By Damon Poeter, ChannelWeb
6:43 PM EDT Wed. Apr. 09, 2008
Page 1 of 2
Intel unveiled its Rich Creek 2 mobile platform for whitebook builders, stressed the channel opportunities around its new Atom brand of ultra-low voltage processors and launched a new managed services support program for partners during a busy week at the Intel Solutions Summit in Las Vegas.

The Rich Creek 2 motherboard form factor specification is part of Intel's next-generation Centrino mobile platform codenamed Montevina, said Steve Dallman, global channel chief at the Santa Clara, Calif.-based chip giant.

"I just want the channel to be really engaged in this business," Dallman said in a media Q&A session following his ISS keynote to partners Tuesday.

"Rich Creek 2 feels like the right direction. We're looking to work with ODMs who've worked with the channel for a long time. So I can go to a Gigabyte and not have to say, you know, 'This is what a distributor is,'" Dallman said.

Select partners like Seneca Data have already built working laptops on the Rich Creek 2 platform. The Syracuse, N.Y.-based system builder showcased a Rich Creek 2 laptop built on Intel's 2.5Ghz Core 2 Duo processor at ISS.

Steve Maser, vice president of product development and marketing for Seneca, told ChannelWeb ahead of the conference that he thinks the platform will allow system builders to build $800 to $1,000 business notebooks with a three-year-warranty that packs more bang for the buck than those offered by larger players like Dell.

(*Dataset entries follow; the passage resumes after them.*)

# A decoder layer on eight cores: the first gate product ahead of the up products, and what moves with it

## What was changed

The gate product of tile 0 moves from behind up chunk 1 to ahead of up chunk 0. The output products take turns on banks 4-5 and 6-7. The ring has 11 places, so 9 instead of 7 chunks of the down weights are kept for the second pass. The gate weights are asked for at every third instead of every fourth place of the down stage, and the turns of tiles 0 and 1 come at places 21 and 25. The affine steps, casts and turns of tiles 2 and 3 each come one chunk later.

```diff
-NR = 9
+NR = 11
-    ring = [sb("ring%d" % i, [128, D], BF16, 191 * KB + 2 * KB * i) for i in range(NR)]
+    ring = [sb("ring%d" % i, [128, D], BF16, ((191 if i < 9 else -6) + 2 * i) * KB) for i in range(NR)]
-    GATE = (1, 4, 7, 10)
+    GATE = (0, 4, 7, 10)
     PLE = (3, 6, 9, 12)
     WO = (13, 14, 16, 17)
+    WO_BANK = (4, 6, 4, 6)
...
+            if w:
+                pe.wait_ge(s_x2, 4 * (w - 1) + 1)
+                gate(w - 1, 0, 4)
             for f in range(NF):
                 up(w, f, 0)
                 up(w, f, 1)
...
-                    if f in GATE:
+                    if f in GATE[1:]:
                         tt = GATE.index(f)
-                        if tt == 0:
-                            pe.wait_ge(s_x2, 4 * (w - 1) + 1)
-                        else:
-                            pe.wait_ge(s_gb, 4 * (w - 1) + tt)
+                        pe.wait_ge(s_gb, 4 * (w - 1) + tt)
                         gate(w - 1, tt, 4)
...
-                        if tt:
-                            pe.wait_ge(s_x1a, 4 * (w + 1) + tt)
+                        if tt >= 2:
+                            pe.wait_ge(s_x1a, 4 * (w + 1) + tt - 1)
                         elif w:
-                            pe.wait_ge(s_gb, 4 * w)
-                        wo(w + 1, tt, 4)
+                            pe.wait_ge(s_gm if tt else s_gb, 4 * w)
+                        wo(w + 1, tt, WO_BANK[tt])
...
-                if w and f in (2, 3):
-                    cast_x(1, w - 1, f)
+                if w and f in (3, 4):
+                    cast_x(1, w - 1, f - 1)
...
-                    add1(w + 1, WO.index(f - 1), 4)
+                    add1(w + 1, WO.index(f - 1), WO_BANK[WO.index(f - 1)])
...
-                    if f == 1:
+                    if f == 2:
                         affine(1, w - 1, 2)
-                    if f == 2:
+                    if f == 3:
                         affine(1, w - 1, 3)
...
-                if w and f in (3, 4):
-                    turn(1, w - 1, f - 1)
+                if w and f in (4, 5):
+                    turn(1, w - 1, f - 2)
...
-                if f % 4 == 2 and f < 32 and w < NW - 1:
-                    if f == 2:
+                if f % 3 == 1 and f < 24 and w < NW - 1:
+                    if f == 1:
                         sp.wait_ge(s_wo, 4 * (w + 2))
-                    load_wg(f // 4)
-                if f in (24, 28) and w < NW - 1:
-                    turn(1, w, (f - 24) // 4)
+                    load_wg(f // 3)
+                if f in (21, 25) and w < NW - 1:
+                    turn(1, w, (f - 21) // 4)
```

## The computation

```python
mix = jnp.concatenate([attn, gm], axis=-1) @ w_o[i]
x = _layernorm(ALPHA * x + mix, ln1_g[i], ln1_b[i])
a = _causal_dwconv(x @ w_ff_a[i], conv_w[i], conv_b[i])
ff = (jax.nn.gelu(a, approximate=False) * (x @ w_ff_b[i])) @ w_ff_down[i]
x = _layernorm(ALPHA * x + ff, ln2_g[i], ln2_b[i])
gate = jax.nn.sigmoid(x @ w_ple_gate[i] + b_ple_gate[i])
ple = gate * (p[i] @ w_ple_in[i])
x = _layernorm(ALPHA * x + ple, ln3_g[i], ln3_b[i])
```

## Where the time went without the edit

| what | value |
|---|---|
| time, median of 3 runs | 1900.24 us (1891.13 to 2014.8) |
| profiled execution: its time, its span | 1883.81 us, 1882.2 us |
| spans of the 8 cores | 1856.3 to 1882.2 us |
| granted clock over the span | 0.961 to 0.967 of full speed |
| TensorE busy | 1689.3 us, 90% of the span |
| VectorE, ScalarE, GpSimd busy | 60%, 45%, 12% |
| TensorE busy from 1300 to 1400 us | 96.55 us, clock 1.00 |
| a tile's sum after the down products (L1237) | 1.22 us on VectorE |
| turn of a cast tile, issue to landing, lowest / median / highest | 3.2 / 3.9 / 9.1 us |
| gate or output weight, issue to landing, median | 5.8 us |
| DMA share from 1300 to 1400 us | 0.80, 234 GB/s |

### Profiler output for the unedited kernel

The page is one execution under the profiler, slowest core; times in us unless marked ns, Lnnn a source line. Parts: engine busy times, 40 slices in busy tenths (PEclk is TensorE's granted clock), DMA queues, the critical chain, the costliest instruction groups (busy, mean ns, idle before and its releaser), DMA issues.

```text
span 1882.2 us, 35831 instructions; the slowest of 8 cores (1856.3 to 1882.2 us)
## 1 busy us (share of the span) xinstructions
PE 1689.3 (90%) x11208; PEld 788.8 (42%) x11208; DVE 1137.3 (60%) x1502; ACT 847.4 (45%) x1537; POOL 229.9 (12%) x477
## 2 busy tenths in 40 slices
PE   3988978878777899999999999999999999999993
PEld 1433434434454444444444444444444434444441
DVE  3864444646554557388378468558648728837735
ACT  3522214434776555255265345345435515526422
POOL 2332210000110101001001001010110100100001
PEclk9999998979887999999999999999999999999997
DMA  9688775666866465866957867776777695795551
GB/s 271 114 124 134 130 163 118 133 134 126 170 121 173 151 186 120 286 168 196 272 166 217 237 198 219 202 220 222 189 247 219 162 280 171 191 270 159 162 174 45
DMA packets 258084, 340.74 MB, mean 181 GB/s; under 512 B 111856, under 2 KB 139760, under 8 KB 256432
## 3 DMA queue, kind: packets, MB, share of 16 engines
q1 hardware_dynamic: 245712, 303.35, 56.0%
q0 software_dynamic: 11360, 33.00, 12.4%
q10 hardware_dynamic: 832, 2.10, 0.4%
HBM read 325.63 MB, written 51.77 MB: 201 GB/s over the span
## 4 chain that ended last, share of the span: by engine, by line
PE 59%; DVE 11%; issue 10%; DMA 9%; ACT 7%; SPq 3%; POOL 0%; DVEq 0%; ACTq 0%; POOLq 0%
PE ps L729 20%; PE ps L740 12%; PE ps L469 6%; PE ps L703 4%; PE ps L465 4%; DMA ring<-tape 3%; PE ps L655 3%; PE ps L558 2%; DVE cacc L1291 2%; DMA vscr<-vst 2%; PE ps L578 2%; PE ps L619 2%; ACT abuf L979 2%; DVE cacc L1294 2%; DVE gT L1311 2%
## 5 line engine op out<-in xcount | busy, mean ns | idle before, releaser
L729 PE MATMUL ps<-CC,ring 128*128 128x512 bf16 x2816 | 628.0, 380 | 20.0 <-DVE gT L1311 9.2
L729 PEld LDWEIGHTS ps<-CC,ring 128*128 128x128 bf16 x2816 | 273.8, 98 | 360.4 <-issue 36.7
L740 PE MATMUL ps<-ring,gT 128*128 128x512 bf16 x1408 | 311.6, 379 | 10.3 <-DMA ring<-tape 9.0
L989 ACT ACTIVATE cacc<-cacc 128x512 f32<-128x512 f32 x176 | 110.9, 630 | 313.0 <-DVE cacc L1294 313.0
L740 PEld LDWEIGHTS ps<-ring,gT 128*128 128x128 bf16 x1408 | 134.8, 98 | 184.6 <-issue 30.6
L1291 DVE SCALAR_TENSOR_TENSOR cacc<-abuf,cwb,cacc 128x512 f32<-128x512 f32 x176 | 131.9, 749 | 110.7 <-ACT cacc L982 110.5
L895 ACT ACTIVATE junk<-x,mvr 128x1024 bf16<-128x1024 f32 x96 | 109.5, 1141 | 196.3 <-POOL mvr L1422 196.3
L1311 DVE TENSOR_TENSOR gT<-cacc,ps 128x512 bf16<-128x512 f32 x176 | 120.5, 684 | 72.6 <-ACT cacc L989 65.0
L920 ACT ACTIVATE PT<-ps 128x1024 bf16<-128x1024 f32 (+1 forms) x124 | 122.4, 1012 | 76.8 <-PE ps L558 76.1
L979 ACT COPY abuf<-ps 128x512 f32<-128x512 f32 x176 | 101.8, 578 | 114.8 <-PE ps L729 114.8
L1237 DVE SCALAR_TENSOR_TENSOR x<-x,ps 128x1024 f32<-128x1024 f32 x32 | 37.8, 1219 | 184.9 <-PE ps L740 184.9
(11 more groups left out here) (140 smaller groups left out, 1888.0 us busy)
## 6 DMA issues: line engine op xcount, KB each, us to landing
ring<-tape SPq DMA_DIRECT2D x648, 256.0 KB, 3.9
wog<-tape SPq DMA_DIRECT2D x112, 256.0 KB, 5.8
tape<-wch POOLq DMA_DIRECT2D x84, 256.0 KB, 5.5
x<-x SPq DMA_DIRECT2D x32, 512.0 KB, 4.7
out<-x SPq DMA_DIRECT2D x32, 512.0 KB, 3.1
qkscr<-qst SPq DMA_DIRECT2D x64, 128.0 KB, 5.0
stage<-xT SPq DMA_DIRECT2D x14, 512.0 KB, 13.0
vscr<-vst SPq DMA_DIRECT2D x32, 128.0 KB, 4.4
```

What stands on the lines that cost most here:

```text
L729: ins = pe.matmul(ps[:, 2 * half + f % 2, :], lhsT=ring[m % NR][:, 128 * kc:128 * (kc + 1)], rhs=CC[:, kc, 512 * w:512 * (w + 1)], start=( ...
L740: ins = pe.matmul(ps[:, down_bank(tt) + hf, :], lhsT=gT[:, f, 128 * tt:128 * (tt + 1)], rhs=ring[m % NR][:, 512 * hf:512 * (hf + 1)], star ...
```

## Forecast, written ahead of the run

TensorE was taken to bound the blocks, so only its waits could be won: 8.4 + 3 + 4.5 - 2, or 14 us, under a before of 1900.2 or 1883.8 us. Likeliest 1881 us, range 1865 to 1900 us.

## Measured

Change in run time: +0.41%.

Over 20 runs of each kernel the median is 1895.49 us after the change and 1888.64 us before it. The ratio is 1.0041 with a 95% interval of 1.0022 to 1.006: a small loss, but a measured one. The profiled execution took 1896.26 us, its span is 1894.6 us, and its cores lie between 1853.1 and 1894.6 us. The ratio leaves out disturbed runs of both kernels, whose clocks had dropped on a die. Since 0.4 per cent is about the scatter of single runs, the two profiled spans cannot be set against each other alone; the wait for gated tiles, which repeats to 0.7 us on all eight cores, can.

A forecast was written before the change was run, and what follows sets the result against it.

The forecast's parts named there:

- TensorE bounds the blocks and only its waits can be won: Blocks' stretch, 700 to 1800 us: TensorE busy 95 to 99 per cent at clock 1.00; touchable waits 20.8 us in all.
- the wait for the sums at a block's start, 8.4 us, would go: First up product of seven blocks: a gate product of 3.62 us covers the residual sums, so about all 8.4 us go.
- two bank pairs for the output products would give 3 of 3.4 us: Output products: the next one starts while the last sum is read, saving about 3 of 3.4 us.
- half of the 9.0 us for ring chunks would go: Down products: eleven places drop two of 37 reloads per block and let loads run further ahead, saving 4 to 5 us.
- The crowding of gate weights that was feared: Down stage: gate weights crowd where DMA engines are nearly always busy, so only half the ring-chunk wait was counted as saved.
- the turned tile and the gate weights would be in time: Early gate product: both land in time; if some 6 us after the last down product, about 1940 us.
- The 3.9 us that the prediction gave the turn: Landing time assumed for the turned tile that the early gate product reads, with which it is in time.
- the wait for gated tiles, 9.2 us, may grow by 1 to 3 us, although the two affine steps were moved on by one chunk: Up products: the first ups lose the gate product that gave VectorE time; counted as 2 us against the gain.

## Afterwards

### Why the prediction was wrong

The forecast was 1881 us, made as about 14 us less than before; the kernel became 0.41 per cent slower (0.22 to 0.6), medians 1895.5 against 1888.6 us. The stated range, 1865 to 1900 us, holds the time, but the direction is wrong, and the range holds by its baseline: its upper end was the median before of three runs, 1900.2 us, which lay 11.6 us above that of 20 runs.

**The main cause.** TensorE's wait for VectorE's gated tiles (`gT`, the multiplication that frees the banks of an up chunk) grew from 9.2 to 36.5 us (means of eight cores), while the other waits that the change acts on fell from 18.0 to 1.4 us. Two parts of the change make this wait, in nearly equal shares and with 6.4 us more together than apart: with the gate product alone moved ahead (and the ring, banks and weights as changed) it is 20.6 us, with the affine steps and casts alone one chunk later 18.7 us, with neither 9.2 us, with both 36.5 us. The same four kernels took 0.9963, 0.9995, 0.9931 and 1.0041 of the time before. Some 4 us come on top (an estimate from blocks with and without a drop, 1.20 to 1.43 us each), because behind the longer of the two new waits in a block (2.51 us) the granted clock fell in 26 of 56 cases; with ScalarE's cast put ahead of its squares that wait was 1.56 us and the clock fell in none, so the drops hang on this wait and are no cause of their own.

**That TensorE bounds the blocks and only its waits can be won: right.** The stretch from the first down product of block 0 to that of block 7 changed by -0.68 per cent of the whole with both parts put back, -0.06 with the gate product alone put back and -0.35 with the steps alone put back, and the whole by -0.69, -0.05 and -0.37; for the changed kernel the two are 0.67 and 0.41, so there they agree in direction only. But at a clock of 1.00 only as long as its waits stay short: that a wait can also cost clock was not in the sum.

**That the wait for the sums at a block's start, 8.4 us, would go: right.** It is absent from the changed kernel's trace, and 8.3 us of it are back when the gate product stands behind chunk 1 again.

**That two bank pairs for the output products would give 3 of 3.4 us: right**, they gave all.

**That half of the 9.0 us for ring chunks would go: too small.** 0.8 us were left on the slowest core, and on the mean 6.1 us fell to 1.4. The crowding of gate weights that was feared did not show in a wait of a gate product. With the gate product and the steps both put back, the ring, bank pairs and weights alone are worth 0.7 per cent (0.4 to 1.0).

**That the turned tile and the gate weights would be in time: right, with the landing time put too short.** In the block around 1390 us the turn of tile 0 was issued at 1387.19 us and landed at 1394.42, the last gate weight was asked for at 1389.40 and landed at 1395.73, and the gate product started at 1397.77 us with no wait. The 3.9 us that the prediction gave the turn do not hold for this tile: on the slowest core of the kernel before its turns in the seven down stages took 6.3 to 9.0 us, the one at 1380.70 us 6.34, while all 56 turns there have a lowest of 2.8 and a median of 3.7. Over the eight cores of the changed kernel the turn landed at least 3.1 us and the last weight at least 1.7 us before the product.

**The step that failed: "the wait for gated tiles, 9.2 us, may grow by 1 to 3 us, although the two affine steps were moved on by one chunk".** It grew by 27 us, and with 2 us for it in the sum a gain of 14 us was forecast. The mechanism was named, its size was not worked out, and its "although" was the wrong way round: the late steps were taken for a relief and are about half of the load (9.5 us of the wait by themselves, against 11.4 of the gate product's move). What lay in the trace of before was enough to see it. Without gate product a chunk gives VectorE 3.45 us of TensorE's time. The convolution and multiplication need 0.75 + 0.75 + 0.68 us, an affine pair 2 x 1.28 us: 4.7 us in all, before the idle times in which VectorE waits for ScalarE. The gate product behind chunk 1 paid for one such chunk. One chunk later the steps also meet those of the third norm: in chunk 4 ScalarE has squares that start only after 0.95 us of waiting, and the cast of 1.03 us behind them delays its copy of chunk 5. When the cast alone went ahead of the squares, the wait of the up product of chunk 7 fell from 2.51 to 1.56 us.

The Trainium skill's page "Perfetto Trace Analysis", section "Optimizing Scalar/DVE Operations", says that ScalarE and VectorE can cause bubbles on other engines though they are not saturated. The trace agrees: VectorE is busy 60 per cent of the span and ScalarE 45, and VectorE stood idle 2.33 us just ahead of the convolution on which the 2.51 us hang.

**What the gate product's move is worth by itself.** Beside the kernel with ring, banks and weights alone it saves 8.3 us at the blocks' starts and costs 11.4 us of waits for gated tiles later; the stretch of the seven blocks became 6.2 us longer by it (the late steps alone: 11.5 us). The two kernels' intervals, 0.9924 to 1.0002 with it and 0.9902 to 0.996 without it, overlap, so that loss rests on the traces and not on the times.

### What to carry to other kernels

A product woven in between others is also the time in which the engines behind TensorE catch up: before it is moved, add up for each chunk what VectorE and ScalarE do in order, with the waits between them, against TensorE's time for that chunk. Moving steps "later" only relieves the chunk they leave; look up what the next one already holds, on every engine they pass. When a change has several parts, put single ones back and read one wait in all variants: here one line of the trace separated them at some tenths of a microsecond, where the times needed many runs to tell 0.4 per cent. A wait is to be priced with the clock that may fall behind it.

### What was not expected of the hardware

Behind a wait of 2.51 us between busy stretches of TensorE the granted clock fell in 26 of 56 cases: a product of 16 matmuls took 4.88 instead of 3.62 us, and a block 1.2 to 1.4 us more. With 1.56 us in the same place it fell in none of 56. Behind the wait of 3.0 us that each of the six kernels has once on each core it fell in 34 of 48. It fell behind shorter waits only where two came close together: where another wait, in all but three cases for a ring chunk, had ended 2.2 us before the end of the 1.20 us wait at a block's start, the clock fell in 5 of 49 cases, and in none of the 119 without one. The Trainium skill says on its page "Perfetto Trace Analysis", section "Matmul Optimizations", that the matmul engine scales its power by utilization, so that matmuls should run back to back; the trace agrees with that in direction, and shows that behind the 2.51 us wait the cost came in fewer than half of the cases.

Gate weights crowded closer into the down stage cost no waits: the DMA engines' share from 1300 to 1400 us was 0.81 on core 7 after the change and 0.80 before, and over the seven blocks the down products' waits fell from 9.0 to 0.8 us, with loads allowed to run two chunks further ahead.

Partners were generally upbeat about Rich Creek 2, though it will initially only be available to select partners and not as a stand-alone product. One system builder who preferred to remain anonymous said the new platform "goes a long way towards clearing up the 'Verified by Intel' confusion from last year."

Intel announced last October that it would discontinue its Verified By Intel channel program for testing and support of barebone notebooks in 2008. Dallman said then that the chip maker would stop verifying most of the components listed under its mobile Common Building Blocks initiative with the Montevina platform, though it would continue to do so for channel partners with chassis and LCD displays.

The anonymous partner said his company had felt "abandoned" on whitebooks, but that the Rich Creek 2 platform showed that Intel was "still serious" about the space.

Dallman said Rich Creek 2's availability could become wider with time: "This is a developing thing at the moment, with four or five guys ready to go to market."